Institut für Physikalische und Theoretische Chemie

Keywords: Methods: Algebra, Quantum Chemistry, Number theory. Applications: molecular tensor properties, additivity rules of chemistry, natural molecular coordinates, cluster properties.


Takustr. 3, 14195 Berlin; Tel. +49 30 838-56265, Fax -56263

Abstract

Scalar, vector and higher order molecular tensor properties are treated by algebraic methods in terms of the molecular structure. Additivity rules of chemistry are extended to higher order parameter approaches as fitting procedures. "Natural" molecular coordinates are introduced in terms of overcomplete and almost-orthonormal vector systems for the symmetry-adapted description of molecular tensors. Relations between cluster properties in terms of the number of constituting atoms and number theory are studied with the aid of physical models and special mathematical functions.

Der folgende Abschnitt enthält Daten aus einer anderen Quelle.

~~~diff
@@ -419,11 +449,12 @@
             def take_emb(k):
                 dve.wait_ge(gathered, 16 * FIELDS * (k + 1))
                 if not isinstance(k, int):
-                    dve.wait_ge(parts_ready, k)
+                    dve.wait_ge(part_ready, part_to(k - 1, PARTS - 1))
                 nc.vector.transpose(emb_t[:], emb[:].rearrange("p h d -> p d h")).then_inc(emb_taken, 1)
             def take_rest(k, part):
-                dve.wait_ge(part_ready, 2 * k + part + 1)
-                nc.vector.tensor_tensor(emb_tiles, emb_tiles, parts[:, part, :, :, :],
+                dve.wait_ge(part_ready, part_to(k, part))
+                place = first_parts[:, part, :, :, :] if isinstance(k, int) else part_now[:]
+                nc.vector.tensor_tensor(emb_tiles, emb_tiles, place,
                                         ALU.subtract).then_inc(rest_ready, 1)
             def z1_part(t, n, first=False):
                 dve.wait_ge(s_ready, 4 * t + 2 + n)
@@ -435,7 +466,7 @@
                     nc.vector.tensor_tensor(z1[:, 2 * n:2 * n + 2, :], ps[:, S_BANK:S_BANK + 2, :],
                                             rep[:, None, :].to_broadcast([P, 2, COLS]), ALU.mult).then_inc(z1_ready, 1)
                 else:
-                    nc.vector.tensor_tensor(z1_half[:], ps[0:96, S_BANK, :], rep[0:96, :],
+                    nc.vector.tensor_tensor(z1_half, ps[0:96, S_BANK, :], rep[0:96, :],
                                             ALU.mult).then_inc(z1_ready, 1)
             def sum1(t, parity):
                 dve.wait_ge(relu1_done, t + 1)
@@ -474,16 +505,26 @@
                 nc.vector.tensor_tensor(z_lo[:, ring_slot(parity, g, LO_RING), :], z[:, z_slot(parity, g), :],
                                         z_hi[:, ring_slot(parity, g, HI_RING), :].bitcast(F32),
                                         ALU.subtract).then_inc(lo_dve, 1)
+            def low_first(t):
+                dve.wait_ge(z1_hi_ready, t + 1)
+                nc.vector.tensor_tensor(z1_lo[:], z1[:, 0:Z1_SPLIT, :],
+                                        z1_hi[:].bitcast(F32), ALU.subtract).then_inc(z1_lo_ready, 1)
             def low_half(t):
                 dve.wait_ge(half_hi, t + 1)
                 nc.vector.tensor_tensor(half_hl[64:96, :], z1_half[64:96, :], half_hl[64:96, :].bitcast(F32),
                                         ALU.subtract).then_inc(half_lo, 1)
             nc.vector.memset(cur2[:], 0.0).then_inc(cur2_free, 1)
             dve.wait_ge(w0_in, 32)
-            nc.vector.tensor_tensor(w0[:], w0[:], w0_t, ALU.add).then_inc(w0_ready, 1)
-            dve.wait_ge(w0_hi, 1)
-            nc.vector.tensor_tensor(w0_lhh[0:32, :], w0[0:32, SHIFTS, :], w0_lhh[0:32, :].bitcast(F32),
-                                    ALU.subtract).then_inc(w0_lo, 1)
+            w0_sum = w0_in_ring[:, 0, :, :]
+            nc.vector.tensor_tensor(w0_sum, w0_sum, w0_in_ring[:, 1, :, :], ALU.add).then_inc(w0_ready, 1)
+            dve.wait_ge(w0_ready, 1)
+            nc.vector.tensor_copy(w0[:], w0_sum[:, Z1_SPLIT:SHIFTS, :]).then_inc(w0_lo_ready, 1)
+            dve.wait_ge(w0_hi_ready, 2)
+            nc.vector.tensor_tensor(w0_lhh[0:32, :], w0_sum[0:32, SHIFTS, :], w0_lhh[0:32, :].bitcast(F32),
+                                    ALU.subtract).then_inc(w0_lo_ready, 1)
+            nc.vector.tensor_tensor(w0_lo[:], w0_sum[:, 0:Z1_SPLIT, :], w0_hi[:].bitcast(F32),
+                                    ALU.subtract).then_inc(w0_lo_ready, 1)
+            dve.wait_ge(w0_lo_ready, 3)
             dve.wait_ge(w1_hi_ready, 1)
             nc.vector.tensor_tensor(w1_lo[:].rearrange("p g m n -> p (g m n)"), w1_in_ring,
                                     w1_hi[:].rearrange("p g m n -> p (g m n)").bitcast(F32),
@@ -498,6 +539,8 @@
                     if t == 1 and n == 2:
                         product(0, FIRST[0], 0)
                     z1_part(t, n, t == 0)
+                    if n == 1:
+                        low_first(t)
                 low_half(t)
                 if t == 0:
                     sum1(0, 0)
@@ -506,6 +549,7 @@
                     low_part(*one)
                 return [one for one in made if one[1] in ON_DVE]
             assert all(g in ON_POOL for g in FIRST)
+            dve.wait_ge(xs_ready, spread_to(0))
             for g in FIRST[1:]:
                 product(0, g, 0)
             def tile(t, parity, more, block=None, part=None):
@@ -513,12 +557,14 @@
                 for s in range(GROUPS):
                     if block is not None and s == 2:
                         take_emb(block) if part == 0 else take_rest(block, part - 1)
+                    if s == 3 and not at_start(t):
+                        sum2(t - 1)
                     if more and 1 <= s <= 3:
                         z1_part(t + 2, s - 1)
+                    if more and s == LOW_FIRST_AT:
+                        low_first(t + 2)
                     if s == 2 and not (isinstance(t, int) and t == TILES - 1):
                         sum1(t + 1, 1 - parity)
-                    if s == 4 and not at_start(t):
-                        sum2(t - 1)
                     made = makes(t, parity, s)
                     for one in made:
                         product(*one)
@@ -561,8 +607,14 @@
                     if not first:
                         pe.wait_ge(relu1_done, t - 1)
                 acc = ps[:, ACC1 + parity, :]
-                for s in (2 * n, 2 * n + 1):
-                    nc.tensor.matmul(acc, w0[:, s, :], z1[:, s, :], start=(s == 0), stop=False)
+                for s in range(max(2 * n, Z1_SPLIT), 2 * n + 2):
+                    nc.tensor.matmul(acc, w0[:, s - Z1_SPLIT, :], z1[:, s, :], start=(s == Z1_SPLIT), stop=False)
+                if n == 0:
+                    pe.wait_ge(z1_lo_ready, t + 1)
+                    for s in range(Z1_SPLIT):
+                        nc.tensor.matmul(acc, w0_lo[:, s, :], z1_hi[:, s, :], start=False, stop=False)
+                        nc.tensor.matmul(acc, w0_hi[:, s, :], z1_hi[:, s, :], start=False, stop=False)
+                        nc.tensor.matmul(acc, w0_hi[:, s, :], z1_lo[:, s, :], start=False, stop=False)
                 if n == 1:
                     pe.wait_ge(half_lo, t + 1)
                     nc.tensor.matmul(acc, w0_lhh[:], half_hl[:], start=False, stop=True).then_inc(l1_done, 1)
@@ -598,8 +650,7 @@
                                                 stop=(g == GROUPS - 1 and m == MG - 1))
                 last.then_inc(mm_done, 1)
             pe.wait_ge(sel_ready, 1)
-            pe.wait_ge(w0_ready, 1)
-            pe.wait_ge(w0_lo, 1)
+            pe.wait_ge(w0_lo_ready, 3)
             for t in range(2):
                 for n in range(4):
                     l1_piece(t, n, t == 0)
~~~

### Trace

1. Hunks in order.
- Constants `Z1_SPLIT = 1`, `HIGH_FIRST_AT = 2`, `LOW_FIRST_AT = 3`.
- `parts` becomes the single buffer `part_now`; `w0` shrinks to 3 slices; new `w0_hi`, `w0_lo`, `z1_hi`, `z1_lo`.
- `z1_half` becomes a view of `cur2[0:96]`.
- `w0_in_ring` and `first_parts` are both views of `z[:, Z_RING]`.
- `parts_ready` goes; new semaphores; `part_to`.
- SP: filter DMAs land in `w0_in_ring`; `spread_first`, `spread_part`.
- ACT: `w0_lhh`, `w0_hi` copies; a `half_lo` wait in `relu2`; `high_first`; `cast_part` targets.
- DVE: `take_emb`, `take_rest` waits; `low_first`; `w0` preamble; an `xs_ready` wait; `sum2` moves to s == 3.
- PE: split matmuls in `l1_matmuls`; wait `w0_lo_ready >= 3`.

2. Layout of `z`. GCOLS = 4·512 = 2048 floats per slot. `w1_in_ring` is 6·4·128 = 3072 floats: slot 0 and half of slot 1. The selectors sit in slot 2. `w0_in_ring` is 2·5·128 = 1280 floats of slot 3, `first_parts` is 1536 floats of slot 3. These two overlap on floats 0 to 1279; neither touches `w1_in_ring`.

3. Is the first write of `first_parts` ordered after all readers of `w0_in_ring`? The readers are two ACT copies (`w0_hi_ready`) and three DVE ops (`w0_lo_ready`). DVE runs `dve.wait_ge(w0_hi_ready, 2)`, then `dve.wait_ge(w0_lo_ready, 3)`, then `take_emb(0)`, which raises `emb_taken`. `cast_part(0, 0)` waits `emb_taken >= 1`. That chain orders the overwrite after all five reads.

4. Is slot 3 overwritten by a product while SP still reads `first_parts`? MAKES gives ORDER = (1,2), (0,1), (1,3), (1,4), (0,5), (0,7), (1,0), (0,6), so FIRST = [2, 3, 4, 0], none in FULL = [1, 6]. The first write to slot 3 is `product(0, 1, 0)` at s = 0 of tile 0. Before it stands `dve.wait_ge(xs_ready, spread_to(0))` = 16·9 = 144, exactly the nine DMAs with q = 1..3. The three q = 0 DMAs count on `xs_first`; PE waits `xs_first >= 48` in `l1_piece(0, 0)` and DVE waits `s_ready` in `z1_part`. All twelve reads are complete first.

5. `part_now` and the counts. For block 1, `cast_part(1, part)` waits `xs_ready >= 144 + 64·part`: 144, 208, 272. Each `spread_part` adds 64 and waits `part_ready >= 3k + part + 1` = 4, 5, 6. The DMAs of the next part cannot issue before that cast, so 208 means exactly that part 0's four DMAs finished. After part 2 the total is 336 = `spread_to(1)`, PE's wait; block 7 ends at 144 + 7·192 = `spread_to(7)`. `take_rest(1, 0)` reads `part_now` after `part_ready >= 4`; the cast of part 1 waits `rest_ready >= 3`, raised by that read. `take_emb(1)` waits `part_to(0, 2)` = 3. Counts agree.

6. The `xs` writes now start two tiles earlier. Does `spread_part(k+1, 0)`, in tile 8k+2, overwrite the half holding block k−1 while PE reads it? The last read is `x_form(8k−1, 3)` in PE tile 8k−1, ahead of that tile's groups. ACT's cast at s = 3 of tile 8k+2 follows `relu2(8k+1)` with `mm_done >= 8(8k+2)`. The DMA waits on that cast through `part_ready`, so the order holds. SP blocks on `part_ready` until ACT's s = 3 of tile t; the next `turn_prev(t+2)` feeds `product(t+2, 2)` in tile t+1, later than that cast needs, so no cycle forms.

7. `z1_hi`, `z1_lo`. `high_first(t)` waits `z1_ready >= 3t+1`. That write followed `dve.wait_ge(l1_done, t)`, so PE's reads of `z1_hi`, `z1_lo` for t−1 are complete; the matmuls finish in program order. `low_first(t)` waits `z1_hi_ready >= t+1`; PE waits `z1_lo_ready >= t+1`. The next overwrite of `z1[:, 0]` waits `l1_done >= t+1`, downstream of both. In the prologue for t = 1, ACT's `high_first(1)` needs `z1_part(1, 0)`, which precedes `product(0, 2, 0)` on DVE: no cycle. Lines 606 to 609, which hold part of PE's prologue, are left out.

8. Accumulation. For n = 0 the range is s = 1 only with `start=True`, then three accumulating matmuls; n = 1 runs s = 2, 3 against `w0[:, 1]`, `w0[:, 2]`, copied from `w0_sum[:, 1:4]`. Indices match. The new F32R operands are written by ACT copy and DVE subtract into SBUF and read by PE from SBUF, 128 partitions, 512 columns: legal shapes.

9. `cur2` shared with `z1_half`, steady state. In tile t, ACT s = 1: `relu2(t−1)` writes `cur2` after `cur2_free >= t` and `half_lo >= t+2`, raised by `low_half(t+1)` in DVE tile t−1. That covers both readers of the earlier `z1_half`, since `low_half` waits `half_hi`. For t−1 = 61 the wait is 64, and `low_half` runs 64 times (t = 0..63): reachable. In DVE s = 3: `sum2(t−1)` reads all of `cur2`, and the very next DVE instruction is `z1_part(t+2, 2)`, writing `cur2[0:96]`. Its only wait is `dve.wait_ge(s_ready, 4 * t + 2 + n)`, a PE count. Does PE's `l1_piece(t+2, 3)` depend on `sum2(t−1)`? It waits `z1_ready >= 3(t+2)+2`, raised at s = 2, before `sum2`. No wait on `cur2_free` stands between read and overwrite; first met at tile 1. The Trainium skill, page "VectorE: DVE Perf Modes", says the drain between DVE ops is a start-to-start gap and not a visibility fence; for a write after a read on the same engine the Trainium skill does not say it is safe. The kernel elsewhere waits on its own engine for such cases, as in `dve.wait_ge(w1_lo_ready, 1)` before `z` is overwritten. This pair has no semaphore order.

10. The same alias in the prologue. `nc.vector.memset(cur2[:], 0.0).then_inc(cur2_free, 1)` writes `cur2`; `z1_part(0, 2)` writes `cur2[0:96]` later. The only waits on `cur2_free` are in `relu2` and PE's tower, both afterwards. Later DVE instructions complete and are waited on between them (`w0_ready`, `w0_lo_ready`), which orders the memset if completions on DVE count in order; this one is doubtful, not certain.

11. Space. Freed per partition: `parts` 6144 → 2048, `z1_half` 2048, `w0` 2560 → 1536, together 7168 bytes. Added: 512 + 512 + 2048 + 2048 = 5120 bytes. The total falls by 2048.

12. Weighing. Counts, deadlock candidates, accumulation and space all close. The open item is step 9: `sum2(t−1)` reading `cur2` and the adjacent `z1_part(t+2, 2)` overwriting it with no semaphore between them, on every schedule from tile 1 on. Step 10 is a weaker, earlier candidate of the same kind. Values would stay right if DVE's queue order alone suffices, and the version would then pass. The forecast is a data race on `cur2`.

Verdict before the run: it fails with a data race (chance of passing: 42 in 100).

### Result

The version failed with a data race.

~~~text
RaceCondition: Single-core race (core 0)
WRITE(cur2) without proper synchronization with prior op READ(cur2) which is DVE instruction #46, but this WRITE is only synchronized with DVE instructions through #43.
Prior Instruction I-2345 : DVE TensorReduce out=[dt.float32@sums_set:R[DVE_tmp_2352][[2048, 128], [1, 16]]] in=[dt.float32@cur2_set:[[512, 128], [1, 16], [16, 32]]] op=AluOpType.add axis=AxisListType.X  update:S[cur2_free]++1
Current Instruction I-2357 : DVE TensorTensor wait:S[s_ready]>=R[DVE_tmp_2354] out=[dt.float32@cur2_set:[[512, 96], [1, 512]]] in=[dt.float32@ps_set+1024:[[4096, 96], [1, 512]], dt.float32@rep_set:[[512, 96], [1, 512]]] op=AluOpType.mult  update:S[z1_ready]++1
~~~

Wissenschaftlicher Werdegang

Diplom: Marburg, Physik (1965); Promotion: Berlin, Theoretische Physik (1970); Habilitation: Berlin, Quantenchemie (1975); Berufung an die FU Berlin (1979); Auswärtige Lehrstuhlvertretung: Universität Oldenburg, Theoretische Physik (1978-1979).

Kooperationspartner

Prof. Dr. H. Stachel, TU Wien; Dr. H. Baumann, ETH Zürich.

Drittmittelgeber

Fonds der Chemischen Industrie.

Forschungsgebiete

Algebraische Behandlung molekularer Tensoreigenschaften

Gegenstand der Untersuchungen ist eine Analyse des Zusammenhanges zwischen Struktur und Tensoreigenschaften von Molekülen. Basis ist eine algebraische Beschreibung solcher Eigenschaften in Abhängigkeit von molekularen Fragmenten, ihrer relativen räumlichen Anordnung und Wechselwirkung. In Verallgemeinerung der traditionell in der Chemie verwendeten einfachen Additivitätsregeln läßt sich für eine Klasse von Molekülen mit verwandter Struktur, z.B. für die Methan- oder Ethenderivate, eine vollständige Hierarchie von Näherungen durch geeignete Auswahl von Wechselwirkungstermen systematisch konstruieren. Die Methode erlaubt den Vergleich von Molekülen innerhalb einer solchen Klasse auf jeder Näherungsstufe. Die Vergleichbarkeit spiegelt sich in Abhängigkeiten der Formeln für die Näherungswerte einer Eigenschaft verschiedener Moleküle wider. Solche Abhängigkeiten oder Additionstheoreme können experimentell getestet werden und geben Hinweise auf die Güte der Näherung. Die Interpretation der verwendeten Parameter erfordert den Vergleich mit entsprechenden physikalischen Theorien.

Die Methode wurde für die halbempirische Bestimmung der Dipolmomente von Methanderivaten eingesetzt. Im Gegensatz zu dem unzureichenden Additivitätsschema von Bindungsmomenten stellt eine Näherung unter Verwendung der Beiträge von Fragmentpaaren eine verläßliche Beschreibung für Betrag und Richtung der Dipolmomente dar, wobei sich die erforderlichen Parameterwerte aus wenigen experimentellen Ergebnissen bestimmen lassen. Eine entsprechende Untersuchung der Hauptachsenkomponenten von molekularen Tensoren zweiter Stufe hat zu Additionstheoremen geführt, die sich für die Auswertung verschiedener experimenteller Ergebnisse wie für magnetische Suszeptibilitäten bereits bewährt haben. Bei der Anwendung auf individuelle symmetrie-korrelierte Fundamentalfrequenzen strukturverwandter Moleküle erweist sich die Methode als Alternative zur Frequenzbestimmung im Rahmen einer aufwendigen Normalkoordinaten-Analyse. Das Verfahren wurde an Ethenderivaten erfolgreich durchgeführt.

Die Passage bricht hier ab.